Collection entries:
»»

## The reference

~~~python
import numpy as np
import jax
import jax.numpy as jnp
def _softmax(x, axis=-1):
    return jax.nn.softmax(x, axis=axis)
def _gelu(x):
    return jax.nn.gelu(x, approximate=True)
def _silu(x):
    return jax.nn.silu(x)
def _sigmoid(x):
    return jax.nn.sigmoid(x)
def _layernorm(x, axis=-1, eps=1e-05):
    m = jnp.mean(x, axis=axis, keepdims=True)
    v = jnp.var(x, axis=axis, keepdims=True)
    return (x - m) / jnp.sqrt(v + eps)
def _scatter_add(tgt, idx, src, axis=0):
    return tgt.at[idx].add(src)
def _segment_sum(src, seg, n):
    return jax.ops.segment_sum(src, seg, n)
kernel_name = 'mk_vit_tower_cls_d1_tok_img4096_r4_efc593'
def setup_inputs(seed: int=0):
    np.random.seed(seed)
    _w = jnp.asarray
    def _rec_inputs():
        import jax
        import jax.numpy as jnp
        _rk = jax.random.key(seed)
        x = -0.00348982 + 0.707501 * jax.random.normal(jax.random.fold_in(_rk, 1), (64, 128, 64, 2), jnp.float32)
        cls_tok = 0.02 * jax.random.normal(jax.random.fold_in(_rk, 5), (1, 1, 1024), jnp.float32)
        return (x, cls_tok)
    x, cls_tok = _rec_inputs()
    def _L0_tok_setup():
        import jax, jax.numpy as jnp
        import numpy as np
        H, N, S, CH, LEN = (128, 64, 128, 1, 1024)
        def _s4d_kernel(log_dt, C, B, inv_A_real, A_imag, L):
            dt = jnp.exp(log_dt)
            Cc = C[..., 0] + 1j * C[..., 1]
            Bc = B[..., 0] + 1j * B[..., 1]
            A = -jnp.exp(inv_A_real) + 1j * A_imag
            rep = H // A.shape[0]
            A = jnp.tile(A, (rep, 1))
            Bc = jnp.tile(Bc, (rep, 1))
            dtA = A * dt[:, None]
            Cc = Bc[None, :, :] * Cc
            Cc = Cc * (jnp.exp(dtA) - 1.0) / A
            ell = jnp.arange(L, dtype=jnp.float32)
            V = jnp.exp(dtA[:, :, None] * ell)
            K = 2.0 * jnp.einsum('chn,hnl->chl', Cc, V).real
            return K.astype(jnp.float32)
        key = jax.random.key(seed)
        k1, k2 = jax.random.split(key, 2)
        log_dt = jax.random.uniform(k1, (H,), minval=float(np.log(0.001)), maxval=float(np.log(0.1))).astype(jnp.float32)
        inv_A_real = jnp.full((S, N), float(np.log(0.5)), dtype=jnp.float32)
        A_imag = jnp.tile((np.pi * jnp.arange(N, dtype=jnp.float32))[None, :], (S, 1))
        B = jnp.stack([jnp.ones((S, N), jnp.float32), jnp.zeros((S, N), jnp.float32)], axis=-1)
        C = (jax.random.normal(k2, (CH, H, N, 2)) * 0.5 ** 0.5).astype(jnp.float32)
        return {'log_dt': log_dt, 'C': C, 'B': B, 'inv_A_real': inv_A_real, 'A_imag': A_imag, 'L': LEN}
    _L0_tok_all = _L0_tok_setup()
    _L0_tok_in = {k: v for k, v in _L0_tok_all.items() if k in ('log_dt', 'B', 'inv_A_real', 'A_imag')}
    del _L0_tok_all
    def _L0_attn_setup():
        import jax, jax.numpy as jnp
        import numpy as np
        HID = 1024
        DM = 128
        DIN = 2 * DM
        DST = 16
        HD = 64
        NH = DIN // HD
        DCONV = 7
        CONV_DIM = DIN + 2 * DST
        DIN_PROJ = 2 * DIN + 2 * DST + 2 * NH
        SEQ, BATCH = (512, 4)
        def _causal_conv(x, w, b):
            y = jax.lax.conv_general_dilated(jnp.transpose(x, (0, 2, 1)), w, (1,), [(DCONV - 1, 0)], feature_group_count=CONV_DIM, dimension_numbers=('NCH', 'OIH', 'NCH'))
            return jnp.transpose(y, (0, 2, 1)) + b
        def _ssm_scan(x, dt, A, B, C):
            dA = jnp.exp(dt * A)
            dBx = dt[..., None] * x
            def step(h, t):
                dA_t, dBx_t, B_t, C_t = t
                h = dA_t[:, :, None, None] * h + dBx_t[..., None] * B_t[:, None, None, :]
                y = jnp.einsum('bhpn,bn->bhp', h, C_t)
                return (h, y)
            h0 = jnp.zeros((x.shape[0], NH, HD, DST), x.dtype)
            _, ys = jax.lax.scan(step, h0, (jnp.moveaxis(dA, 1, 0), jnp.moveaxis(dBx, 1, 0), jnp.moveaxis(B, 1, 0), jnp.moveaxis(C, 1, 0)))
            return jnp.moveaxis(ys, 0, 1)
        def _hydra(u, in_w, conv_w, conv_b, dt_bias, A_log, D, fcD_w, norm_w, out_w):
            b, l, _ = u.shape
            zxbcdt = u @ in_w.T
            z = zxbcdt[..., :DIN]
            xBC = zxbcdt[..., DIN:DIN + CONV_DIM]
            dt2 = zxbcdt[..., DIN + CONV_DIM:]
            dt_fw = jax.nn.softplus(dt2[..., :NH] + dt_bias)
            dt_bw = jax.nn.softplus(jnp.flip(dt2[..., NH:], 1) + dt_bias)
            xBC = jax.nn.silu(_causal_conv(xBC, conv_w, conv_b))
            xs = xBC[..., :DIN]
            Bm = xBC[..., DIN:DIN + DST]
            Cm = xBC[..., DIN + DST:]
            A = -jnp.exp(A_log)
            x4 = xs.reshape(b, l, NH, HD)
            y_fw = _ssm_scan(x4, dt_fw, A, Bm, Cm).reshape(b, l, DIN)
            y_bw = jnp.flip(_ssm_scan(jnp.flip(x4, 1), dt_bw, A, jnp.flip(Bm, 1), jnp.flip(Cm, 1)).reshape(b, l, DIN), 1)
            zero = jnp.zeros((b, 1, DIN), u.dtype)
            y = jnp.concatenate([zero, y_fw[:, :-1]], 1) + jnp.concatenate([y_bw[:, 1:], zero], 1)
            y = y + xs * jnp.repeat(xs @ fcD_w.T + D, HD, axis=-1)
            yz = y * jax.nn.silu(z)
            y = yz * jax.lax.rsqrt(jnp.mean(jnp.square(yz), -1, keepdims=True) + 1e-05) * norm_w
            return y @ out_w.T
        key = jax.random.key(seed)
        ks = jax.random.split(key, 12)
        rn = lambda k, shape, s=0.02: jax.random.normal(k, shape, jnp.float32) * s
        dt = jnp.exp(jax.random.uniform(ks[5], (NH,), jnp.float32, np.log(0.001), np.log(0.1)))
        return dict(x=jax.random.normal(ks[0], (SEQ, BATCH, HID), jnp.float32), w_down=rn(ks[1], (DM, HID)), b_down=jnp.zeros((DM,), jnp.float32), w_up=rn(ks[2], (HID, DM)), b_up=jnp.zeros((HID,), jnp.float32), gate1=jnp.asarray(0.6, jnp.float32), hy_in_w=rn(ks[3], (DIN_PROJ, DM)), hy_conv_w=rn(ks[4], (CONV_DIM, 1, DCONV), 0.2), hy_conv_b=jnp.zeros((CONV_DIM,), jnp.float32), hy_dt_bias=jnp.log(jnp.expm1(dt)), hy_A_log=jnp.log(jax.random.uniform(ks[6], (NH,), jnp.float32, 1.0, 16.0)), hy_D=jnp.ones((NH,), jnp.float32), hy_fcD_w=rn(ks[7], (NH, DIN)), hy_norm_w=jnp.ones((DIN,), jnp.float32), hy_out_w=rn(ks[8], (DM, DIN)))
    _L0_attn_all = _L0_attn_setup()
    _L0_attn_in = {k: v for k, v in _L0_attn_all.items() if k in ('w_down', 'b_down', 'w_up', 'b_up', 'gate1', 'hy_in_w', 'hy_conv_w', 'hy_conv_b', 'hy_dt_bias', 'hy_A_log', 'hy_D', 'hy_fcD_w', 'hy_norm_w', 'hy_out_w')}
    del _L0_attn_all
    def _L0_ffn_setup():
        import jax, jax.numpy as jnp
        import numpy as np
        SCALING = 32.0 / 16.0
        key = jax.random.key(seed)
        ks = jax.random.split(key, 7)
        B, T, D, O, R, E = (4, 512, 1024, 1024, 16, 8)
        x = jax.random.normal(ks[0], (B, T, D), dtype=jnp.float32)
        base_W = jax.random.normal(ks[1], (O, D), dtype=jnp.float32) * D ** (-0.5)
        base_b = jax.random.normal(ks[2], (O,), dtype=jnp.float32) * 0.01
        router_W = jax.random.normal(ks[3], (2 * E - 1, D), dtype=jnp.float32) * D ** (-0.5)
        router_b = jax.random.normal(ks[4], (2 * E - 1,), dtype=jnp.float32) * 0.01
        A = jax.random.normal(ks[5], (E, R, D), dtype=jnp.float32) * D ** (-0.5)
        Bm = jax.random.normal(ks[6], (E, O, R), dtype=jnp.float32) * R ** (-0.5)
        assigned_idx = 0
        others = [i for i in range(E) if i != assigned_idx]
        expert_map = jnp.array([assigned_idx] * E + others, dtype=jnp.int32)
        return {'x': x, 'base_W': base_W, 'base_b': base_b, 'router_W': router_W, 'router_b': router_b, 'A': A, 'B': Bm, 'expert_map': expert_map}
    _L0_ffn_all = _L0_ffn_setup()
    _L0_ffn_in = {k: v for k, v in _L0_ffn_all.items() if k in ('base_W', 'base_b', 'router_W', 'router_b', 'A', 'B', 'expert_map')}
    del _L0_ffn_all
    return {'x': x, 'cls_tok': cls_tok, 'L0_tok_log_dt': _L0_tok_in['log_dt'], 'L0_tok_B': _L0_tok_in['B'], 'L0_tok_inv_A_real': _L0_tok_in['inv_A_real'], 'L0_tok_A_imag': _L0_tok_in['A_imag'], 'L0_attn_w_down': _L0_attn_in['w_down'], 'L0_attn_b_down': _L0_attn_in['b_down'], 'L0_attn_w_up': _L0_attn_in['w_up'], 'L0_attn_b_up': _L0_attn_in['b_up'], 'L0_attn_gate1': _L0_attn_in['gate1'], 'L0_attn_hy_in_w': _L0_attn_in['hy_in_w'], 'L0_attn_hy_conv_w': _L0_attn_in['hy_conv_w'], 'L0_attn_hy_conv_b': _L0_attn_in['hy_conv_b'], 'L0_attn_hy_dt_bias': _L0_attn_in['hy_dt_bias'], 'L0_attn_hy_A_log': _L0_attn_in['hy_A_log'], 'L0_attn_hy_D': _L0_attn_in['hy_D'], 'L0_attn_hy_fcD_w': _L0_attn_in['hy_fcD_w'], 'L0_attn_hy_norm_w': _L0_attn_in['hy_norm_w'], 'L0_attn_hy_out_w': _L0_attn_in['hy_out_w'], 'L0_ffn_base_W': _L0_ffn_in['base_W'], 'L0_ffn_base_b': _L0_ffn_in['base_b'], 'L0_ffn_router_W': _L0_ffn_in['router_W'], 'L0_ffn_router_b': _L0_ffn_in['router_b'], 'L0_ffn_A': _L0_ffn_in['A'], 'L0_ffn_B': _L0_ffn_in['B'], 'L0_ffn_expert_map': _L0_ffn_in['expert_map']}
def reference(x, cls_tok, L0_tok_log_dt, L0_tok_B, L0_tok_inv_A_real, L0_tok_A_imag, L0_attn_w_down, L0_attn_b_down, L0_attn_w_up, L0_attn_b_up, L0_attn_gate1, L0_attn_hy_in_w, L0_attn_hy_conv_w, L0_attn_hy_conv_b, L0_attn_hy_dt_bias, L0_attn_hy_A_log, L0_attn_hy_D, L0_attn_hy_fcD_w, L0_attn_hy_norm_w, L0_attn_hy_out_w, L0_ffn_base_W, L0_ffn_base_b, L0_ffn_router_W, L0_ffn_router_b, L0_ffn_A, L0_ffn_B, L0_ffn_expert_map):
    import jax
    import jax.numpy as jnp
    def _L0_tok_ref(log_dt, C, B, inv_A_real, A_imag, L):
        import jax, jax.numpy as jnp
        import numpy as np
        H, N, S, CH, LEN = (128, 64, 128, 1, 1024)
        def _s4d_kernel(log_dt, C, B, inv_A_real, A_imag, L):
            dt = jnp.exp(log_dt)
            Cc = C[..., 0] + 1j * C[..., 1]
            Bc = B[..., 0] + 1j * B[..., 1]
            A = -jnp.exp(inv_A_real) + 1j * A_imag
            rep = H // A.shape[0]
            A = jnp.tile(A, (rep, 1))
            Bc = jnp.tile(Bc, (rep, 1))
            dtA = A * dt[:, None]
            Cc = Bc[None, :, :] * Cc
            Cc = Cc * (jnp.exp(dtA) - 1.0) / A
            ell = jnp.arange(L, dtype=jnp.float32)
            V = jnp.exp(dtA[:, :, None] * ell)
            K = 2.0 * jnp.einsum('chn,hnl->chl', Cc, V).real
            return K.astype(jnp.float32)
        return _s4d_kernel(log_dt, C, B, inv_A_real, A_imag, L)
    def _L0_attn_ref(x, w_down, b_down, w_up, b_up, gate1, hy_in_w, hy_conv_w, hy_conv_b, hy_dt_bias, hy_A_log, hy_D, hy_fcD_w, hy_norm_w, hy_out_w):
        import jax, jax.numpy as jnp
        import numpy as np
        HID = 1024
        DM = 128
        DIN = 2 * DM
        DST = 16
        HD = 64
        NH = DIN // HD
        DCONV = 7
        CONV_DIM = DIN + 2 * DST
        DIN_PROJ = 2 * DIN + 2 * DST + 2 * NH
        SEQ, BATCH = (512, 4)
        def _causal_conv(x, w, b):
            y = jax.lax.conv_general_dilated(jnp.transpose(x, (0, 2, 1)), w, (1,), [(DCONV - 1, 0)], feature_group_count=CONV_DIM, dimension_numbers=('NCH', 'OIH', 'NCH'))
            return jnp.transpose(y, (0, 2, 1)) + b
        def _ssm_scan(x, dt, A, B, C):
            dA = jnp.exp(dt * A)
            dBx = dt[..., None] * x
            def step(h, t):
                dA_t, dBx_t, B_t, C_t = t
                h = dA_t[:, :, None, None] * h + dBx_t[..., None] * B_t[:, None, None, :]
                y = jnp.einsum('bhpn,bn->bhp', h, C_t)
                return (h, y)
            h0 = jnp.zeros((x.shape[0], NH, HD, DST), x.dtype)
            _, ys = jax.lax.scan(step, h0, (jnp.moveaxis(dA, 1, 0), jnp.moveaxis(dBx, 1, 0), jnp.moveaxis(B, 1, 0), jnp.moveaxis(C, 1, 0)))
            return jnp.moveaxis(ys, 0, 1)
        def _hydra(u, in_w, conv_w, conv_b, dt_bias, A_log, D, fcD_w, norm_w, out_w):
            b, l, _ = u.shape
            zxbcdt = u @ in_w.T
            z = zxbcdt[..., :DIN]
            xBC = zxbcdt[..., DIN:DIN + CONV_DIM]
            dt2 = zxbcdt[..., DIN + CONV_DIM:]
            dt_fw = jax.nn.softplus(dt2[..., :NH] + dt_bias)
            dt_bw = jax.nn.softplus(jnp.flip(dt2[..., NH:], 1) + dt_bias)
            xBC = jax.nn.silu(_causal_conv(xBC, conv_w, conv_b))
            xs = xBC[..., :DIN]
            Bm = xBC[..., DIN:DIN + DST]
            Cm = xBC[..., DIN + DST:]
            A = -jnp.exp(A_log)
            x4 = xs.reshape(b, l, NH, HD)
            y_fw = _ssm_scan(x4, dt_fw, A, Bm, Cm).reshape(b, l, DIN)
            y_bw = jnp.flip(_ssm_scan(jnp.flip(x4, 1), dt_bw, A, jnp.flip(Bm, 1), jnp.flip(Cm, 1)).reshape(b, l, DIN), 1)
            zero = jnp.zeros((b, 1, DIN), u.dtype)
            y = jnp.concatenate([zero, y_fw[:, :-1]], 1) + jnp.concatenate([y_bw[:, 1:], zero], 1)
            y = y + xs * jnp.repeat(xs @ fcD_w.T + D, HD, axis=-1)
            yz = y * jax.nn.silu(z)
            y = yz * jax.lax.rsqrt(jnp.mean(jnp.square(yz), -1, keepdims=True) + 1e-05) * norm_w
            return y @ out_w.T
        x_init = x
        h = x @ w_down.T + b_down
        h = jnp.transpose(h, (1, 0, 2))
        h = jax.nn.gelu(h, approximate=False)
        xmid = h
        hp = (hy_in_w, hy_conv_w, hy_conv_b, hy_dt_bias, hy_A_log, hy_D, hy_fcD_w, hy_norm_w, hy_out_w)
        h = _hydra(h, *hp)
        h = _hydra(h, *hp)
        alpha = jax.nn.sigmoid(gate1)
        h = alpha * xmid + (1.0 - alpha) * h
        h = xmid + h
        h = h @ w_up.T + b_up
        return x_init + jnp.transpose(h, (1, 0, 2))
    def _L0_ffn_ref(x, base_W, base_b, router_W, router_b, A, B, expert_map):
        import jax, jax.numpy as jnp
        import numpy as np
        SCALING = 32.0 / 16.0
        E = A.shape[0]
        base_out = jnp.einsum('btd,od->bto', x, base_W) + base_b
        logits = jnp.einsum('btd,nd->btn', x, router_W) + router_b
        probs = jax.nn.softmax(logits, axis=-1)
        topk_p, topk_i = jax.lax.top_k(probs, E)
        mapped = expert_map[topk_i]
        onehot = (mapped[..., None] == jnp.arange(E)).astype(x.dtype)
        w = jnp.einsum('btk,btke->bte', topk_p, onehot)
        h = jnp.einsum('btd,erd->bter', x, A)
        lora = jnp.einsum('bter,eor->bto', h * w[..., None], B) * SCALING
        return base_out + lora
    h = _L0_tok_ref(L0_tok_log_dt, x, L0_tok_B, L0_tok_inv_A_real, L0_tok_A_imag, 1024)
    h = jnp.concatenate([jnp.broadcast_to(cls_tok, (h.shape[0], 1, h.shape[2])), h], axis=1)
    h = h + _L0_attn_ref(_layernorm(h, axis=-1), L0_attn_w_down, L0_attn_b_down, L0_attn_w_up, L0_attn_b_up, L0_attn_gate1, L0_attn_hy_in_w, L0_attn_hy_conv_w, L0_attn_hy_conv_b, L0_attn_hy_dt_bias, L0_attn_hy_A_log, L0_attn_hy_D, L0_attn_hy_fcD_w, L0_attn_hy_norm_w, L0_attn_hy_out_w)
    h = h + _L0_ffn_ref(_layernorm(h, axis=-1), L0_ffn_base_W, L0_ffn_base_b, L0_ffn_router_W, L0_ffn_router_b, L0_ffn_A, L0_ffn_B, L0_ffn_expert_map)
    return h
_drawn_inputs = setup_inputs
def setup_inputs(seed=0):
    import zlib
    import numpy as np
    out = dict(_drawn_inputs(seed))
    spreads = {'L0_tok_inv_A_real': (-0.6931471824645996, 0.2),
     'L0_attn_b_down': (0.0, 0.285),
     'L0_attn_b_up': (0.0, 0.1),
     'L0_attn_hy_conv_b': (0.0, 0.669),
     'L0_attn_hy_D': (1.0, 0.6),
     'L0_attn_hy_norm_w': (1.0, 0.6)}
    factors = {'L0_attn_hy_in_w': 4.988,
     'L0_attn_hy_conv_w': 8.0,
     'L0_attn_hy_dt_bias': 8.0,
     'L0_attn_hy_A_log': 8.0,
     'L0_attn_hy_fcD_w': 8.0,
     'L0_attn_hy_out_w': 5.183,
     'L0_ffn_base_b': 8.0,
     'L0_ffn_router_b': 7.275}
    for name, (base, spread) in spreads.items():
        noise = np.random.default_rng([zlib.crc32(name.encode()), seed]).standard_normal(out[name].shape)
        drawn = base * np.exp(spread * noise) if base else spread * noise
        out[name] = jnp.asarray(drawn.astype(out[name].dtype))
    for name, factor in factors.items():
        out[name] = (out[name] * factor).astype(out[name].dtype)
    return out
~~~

««

_What is being asked_
Each line in the data that holds the string "others" needs to be copied.

_Written solution_
        others = [i for i in range(E) if i != assigned_idx]
        expert_map = jnp.array([assigned_idx] * E + others, dtype=jnp.int32)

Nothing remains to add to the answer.